Don't take more from the world than you're willing to give back. Don't eat
just for the fun of it, because the beings that provided the food didn't
provide it in fun. Make sure the energy gets put to good use.
*Don't leave your strength in the gym.* If you don't use your strength in
other activities, strength training becomes largely an exercise in vanity —
aimed at impressing yourself or others, but the impression is rarely deep or
lasting. The same principle applies to your meditative skills. If you leave
them on the cushion and don't apply them in everyday life, they never make a
deep impression on the mind, and you don't get as much out of them as you
really should. The ability to maintain your center and to breathe
comfortably in any situation can be a genuine lifesaver, keeping the mind in
a position where you can more easily think of the right thing to do, say, or
think when your surroundings get tough. As a result, the people around you
are no longer subjected to your greed, anger, and delusion. And as you
maintain your inner balance in this way, it helps them maintain theirs. So
make the whole world your meditation seat, and you'll find that meditation
both on the big seat and the little seat will get a lot stronger. At the
same time, it'll become a gift both to yourself and to the world around you.
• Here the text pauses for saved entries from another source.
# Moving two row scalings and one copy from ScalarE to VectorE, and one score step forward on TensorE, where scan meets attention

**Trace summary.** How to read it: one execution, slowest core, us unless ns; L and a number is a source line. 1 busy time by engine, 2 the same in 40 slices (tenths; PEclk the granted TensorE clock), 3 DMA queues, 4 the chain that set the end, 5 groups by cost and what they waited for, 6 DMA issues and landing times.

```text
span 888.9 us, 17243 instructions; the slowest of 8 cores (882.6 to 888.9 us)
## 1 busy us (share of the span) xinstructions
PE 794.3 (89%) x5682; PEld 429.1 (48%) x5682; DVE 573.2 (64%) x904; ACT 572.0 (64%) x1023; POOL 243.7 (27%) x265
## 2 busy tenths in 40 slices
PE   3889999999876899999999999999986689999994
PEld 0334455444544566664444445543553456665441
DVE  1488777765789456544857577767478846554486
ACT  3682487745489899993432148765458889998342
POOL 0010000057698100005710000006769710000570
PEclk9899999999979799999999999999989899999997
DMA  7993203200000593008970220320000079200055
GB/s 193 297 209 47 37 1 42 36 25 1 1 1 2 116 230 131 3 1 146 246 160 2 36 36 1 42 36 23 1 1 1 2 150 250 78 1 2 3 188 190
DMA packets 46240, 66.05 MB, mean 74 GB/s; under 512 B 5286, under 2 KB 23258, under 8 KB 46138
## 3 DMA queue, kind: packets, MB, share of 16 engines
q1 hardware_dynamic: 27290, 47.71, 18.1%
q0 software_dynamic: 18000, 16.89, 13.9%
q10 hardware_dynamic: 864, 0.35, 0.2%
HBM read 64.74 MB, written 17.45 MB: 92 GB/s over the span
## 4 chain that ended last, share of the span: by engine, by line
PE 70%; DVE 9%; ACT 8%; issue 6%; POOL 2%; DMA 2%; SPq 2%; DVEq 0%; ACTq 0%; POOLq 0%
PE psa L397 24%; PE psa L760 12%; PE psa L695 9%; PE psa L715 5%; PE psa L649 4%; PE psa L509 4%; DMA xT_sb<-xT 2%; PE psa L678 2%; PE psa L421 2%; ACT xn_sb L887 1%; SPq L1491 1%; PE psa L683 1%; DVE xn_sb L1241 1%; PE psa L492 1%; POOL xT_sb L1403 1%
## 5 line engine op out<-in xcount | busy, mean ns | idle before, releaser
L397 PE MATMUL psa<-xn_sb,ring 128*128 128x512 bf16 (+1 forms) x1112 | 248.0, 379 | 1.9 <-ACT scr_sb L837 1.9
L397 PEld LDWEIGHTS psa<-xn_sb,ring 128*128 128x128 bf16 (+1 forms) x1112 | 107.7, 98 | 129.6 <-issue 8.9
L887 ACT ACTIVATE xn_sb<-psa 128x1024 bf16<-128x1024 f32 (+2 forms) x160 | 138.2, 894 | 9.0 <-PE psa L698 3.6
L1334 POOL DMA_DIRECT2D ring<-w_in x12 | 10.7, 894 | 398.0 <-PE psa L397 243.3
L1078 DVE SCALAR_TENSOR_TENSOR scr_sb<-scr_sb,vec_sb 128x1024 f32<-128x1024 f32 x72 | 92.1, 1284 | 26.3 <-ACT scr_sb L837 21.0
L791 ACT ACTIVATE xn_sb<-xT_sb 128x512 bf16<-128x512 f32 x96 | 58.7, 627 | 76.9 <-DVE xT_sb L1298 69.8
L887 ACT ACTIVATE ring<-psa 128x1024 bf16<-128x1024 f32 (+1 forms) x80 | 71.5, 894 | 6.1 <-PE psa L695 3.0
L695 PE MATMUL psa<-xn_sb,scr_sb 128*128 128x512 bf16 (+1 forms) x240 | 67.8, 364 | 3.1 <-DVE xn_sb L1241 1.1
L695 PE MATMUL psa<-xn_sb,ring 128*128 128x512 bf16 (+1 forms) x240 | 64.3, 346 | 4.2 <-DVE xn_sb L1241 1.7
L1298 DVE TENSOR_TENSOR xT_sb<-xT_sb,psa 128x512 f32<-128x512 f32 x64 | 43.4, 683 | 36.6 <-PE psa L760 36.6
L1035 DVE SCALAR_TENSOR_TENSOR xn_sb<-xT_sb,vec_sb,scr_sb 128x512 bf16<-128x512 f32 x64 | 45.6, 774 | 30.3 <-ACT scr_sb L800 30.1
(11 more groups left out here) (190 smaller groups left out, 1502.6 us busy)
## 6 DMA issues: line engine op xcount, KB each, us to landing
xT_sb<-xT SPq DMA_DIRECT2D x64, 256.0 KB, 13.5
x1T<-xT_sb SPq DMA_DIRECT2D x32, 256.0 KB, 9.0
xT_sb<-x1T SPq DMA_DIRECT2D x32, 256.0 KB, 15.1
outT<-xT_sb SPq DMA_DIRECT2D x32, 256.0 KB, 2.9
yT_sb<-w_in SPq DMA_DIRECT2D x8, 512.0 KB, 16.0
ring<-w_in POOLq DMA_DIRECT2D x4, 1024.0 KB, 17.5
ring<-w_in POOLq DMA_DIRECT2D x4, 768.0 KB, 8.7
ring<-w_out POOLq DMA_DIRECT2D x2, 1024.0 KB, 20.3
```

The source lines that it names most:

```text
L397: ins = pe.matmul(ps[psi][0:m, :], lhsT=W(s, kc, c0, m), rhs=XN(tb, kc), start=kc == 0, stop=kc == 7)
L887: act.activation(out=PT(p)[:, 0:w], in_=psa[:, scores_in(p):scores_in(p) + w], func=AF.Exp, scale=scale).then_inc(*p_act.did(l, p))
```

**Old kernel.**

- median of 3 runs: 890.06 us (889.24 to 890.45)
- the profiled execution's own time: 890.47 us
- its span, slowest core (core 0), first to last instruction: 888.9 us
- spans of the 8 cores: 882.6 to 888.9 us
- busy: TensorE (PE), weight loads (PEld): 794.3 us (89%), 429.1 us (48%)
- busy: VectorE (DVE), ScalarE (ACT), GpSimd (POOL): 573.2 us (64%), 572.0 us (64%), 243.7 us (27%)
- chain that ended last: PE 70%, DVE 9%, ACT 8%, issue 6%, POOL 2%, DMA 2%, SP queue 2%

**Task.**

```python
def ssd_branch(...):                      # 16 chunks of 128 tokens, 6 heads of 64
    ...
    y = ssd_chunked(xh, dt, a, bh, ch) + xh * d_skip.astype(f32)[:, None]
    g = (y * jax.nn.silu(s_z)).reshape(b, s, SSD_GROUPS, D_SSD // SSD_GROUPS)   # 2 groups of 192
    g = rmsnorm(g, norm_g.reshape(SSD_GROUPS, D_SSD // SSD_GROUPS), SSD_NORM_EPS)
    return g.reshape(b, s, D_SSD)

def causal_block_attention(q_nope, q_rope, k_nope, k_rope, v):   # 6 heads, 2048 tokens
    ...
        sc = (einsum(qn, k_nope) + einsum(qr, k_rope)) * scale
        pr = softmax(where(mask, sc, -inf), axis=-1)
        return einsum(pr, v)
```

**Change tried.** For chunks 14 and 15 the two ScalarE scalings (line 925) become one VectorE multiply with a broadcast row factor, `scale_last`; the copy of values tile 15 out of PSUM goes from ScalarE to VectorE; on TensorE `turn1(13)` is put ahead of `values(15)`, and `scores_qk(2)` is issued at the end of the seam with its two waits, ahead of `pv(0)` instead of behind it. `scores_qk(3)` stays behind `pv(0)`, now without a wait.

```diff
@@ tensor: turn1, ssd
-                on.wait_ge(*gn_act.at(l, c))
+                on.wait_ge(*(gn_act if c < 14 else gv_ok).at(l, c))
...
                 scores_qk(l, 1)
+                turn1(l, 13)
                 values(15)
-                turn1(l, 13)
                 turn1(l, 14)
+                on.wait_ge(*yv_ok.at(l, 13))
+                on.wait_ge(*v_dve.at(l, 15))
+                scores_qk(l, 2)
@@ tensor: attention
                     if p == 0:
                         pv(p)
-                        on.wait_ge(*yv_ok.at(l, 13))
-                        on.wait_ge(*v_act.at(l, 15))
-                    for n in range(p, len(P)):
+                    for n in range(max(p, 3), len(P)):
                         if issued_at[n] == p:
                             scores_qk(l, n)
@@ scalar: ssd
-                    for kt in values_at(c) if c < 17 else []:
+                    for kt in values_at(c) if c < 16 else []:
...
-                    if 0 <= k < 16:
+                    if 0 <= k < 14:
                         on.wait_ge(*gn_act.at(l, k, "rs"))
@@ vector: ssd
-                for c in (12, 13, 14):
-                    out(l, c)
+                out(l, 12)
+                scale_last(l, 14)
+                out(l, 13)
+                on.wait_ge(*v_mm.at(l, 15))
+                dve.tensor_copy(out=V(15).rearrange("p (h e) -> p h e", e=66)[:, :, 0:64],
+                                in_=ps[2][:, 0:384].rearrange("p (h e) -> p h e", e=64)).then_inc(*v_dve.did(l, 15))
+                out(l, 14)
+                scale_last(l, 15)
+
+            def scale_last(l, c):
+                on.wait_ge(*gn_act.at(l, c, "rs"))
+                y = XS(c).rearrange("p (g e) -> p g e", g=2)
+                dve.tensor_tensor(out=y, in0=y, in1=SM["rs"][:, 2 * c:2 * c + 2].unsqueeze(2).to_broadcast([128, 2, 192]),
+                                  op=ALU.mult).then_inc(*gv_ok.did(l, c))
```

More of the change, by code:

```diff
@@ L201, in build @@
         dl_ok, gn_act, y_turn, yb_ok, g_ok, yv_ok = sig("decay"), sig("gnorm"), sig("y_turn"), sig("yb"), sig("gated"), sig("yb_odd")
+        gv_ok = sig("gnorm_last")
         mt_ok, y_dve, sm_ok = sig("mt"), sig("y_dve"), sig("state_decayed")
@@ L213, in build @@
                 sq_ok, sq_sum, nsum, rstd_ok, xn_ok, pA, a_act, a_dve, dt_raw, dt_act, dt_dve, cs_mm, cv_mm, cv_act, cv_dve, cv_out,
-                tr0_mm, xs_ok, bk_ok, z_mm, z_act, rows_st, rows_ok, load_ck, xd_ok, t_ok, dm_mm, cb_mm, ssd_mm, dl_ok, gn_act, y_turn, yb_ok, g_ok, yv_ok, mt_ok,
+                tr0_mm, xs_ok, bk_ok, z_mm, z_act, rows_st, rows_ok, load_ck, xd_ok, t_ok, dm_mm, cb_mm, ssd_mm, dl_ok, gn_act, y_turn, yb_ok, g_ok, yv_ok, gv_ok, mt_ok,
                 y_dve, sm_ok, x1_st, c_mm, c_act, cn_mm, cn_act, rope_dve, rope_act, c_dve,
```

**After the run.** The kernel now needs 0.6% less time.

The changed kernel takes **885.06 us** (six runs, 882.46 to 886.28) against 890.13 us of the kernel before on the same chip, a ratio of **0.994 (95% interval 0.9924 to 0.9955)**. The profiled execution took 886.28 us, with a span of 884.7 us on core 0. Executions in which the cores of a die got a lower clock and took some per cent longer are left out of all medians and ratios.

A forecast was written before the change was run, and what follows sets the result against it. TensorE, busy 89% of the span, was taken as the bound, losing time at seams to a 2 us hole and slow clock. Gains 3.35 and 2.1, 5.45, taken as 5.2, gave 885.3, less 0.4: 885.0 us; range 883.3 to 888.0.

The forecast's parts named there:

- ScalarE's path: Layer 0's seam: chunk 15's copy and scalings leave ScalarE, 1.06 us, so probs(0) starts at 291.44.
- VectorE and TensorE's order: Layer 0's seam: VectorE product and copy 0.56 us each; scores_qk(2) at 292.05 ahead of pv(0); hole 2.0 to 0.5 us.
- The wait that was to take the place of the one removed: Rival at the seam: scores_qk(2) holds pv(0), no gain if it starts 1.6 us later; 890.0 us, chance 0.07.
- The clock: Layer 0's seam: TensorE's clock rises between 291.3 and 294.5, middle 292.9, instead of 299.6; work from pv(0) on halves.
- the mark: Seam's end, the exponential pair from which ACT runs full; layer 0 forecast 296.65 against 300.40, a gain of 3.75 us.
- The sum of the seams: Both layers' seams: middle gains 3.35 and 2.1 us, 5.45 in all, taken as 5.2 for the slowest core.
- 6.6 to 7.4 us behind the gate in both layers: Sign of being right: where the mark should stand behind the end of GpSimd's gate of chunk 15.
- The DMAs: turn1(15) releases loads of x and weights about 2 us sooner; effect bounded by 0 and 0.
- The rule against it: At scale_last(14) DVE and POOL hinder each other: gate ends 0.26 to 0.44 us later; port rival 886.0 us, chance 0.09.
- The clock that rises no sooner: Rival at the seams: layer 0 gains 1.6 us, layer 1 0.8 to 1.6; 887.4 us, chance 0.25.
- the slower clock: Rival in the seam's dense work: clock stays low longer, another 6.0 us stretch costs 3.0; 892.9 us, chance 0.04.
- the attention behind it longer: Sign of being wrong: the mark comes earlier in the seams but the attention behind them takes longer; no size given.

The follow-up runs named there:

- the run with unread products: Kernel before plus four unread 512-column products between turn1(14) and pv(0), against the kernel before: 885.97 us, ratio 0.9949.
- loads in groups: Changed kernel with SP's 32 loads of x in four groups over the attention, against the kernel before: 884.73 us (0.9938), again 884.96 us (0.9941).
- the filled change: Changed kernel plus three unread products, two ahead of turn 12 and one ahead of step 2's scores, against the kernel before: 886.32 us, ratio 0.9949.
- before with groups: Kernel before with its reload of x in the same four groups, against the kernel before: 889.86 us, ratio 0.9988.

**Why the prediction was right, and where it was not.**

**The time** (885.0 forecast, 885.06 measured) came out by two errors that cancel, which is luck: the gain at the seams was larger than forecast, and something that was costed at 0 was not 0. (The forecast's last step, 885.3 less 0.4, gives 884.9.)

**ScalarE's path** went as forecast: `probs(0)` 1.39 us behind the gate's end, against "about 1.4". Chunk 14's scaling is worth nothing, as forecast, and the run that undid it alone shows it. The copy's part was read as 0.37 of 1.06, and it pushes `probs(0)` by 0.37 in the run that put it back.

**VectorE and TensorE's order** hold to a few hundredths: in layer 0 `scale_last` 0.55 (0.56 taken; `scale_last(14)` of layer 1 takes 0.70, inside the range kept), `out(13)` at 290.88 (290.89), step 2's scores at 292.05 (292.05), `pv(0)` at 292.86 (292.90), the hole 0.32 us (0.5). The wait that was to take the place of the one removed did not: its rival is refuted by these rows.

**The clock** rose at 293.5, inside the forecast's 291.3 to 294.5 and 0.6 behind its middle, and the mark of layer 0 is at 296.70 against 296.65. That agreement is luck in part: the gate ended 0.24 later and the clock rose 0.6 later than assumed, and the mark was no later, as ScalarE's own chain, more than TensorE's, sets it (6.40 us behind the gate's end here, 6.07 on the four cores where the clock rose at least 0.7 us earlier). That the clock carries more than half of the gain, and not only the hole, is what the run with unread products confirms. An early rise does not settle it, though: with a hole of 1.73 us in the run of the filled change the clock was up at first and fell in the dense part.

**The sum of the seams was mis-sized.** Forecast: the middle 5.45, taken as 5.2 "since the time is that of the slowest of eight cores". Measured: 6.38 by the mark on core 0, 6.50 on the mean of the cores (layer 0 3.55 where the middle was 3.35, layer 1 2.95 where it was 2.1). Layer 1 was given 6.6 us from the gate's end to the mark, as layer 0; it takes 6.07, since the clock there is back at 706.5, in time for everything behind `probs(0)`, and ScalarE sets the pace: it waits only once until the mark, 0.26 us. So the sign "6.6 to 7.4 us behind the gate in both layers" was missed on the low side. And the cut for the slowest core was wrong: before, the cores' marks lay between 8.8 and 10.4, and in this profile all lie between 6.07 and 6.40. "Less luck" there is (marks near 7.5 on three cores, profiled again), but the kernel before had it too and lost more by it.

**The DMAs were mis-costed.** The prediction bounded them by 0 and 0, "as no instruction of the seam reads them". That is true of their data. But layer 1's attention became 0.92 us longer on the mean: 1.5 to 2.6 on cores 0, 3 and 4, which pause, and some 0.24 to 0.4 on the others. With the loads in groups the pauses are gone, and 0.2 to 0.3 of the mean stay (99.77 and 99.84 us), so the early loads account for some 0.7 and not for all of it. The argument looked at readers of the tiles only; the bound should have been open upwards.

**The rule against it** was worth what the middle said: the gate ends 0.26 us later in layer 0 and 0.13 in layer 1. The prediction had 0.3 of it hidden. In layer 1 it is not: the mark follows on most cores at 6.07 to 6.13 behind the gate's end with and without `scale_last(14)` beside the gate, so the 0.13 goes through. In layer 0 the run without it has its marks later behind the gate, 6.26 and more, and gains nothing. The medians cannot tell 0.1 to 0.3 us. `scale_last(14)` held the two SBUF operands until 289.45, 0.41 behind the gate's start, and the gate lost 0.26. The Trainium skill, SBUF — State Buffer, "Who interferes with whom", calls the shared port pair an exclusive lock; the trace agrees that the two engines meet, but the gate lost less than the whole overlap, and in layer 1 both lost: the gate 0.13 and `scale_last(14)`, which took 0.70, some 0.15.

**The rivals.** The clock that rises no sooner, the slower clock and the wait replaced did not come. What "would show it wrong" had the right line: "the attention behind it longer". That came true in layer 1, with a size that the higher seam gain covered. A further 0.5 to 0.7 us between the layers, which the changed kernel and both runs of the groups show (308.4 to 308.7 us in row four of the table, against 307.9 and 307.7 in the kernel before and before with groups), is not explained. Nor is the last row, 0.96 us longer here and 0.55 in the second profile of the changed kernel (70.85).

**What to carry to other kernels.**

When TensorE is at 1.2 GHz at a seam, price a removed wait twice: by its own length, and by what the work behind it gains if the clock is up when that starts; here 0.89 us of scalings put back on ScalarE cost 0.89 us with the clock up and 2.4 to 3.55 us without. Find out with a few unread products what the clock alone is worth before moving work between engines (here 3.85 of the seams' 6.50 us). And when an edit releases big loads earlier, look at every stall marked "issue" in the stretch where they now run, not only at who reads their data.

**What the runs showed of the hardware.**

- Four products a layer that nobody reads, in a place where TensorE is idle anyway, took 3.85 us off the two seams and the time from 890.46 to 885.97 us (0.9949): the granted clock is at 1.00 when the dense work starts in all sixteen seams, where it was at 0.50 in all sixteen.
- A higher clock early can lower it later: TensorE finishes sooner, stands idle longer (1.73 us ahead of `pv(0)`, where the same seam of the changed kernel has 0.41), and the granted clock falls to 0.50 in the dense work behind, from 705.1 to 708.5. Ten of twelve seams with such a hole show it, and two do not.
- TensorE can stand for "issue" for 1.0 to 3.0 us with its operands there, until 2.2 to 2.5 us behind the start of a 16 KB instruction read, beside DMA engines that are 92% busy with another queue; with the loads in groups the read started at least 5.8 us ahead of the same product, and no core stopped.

*Never lose sight of your ultimate goal.* Mental strength has at least one
major advantage over physical strength in that it doesn't inevitably decline
with age. It can always keep growing to and through the experience of death.
The Buddha promises that it leads to the Deathless, and he wasn't a man to
make vain, empty promises. So when you establish your priorities, make sure
that you give more time and energy to strengthening your meditation than you
do to strengthening your body. After all, someday you'll be forced to lay
down this body, no matter how fit or strong you've made it, but you'll never
be forced to lay down the strengths you've built into the mind.